→ **SOURCE DATA**
━━━━━━━━

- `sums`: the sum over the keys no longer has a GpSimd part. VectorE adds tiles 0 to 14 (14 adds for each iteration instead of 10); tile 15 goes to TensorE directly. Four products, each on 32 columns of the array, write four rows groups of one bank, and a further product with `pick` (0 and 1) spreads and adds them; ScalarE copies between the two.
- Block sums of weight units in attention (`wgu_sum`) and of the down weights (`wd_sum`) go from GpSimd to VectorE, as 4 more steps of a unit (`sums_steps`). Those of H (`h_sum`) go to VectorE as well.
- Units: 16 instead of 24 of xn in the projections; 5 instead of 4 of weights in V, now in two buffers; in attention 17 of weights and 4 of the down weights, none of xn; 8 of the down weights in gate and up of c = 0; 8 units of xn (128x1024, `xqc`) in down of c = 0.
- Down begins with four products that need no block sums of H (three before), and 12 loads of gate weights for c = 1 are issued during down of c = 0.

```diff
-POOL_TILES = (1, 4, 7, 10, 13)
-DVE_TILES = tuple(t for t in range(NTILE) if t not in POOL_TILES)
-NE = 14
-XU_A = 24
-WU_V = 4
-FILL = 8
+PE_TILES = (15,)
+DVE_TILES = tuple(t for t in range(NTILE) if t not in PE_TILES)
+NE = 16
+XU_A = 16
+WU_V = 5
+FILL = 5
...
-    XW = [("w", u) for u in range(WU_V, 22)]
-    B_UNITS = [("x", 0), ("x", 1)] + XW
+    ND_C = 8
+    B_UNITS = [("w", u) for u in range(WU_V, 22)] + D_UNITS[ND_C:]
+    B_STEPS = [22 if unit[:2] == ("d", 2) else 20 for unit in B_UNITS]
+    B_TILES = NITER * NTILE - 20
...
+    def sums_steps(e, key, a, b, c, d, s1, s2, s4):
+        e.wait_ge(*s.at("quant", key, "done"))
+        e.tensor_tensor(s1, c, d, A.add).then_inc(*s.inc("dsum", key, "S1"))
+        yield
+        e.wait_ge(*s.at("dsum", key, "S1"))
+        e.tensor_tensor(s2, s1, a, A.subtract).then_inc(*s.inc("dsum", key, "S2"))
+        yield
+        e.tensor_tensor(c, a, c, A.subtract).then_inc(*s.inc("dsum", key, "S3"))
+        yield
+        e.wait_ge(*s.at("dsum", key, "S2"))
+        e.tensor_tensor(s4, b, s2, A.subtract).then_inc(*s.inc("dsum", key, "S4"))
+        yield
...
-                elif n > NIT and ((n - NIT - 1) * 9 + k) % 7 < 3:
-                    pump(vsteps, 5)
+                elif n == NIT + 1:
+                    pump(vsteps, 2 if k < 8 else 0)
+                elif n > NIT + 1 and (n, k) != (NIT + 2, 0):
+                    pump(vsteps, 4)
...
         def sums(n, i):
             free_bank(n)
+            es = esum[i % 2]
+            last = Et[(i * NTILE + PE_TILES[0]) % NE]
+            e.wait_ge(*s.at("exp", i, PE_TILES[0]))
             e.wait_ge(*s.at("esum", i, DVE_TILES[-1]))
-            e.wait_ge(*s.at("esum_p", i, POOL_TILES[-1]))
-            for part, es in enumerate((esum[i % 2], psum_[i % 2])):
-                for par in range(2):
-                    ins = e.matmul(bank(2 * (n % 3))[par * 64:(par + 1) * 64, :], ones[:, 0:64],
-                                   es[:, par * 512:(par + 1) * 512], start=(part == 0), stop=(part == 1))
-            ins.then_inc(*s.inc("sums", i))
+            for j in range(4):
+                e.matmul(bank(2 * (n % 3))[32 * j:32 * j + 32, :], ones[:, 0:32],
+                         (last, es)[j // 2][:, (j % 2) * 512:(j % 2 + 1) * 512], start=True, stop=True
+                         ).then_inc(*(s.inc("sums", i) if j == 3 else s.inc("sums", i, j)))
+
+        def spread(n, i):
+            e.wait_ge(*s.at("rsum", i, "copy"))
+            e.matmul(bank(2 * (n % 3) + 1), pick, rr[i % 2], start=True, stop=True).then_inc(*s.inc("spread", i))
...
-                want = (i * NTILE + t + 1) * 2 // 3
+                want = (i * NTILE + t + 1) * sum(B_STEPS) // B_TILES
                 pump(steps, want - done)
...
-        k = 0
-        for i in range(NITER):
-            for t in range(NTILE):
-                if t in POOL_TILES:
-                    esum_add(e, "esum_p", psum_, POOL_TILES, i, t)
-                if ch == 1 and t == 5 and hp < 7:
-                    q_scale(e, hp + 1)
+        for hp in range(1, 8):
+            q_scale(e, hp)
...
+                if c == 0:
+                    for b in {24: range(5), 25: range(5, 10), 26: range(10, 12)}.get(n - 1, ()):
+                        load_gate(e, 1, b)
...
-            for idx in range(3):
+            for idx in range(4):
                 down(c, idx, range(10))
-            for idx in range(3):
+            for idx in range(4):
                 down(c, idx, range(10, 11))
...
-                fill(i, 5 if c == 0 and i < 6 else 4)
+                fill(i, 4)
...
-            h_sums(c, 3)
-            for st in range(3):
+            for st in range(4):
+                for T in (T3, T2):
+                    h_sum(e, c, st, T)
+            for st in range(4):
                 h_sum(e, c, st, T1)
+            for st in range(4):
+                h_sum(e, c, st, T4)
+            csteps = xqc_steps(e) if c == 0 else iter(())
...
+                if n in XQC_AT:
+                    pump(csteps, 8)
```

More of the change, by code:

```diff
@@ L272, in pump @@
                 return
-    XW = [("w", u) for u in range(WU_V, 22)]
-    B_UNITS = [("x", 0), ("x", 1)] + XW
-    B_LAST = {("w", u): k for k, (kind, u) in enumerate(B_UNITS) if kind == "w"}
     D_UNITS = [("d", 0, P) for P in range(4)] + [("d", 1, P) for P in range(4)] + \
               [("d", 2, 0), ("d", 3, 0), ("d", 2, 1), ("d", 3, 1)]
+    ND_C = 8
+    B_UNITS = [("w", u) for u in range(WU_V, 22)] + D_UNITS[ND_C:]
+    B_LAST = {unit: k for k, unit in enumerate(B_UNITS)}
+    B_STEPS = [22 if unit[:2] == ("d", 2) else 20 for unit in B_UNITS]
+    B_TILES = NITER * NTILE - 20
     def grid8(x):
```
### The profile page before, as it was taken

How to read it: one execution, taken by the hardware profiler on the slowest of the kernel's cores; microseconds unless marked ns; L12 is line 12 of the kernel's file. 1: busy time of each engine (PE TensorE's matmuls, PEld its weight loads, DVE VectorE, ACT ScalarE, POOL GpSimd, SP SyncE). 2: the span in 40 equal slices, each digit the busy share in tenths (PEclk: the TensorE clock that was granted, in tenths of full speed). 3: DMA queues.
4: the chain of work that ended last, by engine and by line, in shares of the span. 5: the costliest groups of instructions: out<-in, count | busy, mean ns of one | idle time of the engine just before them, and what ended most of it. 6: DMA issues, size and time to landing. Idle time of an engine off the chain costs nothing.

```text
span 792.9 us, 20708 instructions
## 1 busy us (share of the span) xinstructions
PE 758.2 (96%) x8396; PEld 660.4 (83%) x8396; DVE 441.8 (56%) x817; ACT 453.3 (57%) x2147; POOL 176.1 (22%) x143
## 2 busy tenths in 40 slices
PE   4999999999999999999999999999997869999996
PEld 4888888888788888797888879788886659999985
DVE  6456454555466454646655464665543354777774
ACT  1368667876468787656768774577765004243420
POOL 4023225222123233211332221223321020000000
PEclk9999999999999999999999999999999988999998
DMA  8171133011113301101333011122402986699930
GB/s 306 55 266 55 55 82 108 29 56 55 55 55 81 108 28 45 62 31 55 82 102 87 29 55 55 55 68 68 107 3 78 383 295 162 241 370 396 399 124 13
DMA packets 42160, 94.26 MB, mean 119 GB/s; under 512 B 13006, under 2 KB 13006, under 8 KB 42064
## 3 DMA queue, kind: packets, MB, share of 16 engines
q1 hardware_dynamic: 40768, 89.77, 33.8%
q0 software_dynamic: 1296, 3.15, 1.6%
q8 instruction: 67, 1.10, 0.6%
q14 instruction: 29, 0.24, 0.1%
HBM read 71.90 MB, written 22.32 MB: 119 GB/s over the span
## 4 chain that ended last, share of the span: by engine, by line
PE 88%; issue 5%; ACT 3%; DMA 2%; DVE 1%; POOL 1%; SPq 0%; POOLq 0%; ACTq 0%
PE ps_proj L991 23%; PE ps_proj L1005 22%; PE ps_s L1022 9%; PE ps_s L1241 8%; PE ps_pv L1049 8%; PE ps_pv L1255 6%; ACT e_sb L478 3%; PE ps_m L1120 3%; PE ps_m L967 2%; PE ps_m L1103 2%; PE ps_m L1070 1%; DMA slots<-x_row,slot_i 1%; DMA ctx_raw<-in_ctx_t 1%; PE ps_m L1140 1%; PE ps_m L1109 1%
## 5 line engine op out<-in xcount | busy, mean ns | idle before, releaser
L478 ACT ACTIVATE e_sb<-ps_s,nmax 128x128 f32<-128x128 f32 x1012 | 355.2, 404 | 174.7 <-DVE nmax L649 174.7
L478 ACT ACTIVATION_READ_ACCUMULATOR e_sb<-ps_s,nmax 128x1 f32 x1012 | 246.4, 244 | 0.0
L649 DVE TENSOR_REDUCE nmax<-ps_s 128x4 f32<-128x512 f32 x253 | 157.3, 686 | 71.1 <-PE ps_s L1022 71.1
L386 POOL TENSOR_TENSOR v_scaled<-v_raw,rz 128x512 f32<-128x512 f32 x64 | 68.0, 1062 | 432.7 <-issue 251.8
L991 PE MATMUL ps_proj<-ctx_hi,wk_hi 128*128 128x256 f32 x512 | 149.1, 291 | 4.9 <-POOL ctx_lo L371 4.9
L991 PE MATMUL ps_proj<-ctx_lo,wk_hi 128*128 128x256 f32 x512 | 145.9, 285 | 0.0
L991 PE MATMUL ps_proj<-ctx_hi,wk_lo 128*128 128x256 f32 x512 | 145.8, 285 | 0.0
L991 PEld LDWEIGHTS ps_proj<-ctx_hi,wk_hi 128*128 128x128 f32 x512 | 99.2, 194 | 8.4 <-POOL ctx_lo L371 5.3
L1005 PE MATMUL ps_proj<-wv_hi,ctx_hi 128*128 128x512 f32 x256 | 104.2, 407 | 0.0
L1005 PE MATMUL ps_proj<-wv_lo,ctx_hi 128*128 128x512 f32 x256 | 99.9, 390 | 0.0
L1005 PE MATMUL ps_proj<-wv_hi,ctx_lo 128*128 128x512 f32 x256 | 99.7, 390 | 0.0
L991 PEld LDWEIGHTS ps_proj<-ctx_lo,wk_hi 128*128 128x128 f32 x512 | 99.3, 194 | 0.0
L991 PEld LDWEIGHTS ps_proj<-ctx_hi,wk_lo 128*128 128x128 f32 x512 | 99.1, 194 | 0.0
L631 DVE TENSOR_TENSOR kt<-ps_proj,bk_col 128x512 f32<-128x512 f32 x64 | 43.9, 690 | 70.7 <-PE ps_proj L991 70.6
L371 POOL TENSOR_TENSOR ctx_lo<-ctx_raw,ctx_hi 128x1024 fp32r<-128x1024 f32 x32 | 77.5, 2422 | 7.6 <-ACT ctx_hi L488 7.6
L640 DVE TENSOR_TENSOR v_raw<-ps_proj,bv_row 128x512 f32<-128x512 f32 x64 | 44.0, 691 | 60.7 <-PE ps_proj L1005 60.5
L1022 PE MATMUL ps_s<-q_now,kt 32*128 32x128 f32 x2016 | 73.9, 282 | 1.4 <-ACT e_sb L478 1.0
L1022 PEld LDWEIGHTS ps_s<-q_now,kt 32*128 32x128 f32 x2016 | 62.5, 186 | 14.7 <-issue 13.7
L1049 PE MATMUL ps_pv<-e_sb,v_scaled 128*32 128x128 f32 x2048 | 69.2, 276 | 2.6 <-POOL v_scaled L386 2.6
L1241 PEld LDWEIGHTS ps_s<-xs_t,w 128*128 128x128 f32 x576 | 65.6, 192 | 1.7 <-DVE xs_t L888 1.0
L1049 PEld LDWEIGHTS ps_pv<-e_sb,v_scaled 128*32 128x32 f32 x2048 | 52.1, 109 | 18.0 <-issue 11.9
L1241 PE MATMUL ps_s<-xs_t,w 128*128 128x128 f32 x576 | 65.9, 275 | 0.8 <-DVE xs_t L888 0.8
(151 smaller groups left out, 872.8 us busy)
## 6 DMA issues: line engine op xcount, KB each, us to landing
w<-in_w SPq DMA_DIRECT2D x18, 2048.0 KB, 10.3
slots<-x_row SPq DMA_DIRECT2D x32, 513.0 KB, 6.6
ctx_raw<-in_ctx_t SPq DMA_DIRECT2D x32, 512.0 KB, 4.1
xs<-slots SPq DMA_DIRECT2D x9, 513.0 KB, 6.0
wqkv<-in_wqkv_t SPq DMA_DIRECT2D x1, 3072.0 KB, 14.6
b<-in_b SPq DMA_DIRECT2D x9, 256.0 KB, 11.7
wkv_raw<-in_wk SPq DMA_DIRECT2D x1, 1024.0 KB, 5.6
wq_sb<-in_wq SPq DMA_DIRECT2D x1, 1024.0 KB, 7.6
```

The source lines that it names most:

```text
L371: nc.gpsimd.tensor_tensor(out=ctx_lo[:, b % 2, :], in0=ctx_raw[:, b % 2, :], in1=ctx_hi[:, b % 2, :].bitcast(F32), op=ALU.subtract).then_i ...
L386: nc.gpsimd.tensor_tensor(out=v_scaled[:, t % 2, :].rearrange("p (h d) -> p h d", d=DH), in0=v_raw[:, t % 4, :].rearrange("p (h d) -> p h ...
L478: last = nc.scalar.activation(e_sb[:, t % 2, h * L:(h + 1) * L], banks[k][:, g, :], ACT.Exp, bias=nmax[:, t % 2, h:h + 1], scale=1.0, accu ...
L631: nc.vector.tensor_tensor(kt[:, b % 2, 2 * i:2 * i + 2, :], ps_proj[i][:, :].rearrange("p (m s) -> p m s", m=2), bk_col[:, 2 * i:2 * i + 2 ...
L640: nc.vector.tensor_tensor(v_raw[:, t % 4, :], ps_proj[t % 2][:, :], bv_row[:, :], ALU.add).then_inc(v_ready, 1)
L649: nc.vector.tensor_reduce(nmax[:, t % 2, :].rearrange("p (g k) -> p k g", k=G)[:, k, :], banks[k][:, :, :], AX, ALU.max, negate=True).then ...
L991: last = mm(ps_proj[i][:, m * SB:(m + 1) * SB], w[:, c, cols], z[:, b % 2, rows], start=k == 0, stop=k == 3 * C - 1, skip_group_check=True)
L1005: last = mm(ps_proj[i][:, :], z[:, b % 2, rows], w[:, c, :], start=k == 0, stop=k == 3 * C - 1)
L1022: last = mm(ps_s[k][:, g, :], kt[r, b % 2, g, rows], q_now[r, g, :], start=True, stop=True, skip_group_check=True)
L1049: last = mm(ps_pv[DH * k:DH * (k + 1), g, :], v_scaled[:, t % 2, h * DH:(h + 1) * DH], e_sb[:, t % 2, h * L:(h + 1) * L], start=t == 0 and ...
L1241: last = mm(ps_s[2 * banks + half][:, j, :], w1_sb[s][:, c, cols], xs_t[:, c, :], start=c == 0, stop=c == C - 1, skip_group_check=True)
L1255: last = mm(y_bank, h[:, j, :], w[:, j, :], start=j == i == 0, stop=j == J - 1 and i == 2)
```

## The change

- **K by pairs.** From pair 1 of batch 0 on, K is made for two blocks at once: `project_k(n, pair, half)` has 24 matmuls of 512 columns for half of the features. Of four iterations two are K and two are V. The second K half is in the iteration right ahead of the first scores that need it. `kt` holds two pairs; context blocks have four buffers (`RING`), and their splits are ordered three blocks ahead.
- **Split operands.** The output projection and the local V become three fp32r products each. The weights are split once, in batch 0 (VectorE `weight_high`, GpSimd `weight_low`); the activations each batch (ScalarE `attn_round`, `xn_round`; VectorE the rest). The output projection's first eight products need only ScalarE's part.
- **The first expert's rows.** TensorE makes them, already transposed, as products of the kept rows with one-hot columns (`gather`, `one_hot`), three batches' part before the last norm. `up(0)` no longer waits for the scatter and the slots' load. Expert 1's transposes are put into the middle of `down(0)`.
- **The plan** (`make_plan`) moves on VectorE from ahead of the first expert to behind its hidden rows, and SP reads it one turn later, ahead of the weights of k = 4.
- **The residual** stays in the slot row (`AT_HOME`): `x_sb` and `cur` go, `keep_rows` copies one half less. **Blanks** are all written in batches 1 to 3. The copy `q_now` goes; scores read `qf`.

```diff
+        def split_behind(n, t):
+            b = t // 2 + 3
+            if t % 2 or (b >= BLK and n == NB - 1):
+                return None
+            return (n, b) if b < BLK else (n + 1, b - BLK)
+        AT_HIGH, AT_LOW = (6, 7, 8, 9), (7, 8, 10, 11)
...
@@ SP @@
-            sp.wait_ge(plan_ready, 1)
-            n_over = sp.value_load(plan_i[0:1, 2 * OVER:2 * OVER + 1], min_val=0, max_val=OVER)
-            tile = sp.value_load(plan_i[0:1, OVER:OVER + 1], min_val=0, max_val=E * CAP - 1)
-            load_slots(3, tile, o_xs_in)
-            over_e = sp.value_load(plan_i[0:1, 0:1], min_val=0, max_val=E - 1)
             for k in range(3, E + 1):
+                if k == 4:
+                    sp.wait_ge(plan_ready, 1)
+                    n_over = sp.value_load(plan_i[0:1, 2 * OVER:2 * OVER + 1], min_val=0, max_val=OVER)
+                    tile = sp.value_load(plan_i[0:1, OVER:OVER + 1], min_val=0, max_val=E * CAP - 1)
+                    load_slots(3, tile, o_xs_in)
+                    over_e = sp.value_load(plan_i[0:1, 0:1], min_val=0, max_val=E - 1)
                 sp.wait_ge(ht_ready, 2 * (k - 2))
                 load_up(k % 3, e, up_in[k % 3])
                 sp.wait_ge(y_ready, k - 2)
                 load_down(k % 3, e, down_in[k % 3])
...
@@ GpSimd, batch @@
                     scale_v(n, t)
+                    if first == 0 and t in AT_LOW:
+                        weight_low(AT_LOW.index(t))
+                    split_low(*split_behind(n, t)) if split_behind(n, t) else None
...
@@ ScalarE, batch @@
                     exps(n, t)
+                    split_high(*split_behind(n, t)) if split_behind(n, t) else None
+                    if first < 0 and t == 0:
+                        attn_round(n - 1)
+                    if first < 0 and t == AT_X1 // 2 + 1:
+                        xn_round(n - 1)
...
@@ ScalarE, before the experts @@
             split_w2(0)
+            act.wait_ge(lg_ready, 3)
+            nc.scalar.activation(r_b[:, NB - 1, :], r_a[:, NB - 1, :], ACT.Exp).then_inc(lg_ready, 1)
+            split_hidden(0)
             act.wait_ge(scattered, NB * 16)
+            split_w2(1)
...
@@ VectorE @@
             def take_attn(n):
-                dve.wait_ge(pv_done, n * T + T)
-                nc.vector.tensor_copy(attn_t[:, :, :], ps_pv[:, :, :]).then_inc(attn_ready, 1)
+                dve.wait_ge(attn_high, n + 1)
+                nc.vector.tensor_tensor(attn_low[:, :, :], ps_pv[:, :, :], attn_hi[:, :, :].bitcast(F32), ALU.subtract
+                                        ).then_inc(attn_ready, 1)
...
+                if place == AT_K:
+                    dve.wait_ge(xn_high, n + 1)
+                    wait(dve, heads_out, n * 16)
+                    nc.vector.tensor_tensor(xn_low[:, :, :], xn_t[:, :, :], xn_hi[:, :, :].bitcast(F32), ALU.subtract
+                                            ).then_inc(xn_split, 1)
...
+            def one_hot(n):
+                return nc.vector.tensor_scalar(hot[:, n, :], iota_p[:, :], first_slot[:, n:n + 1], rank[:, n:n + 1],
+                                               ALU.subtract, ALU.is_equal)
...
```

━━━━━━━━

→ **WHAT IS REQUIRED**
Your answer should consist of every line from the entries that holds "products".

→ **WRITTEN SOLUTION**
- `sums`: the sum over the keys no longer has a GpSimd part. VectorE adds tiles 0 to 14 (14 adds for each iteration instead of 10); tile 15 goes to TensorE directly. Four products, each on 32 columns of the array, write four rows groups of one bank, and a further product with `pick` (0 and 1) spreads and adds them; ScalarE copies between the two.
- Down begins with four products that need no block sums of H (three before), and 12 loads of gate weights for c = 1 are issued during down of c = 0.
- **Split operands.** The output projection and the local V become three fp32r products each. The weights are split once, in batch 0 (VectorE `weight_high`, GpSimd `weight_low`); the activations each batch (ScalarE `attn_round`, `xn_round`; VectorE the rest). The output projection's first eight products need only ScalarE's part.
- **The first expert's rows.** TensorE makes them, already transposed, as products of the kept rows with one-hot columns (`gather`, `one_hot`), three batches' part before the last norm. `up(0)` no longer waits for the scatter and the slots' load. Expert 1's transposes are put into the middle of `down(0)`.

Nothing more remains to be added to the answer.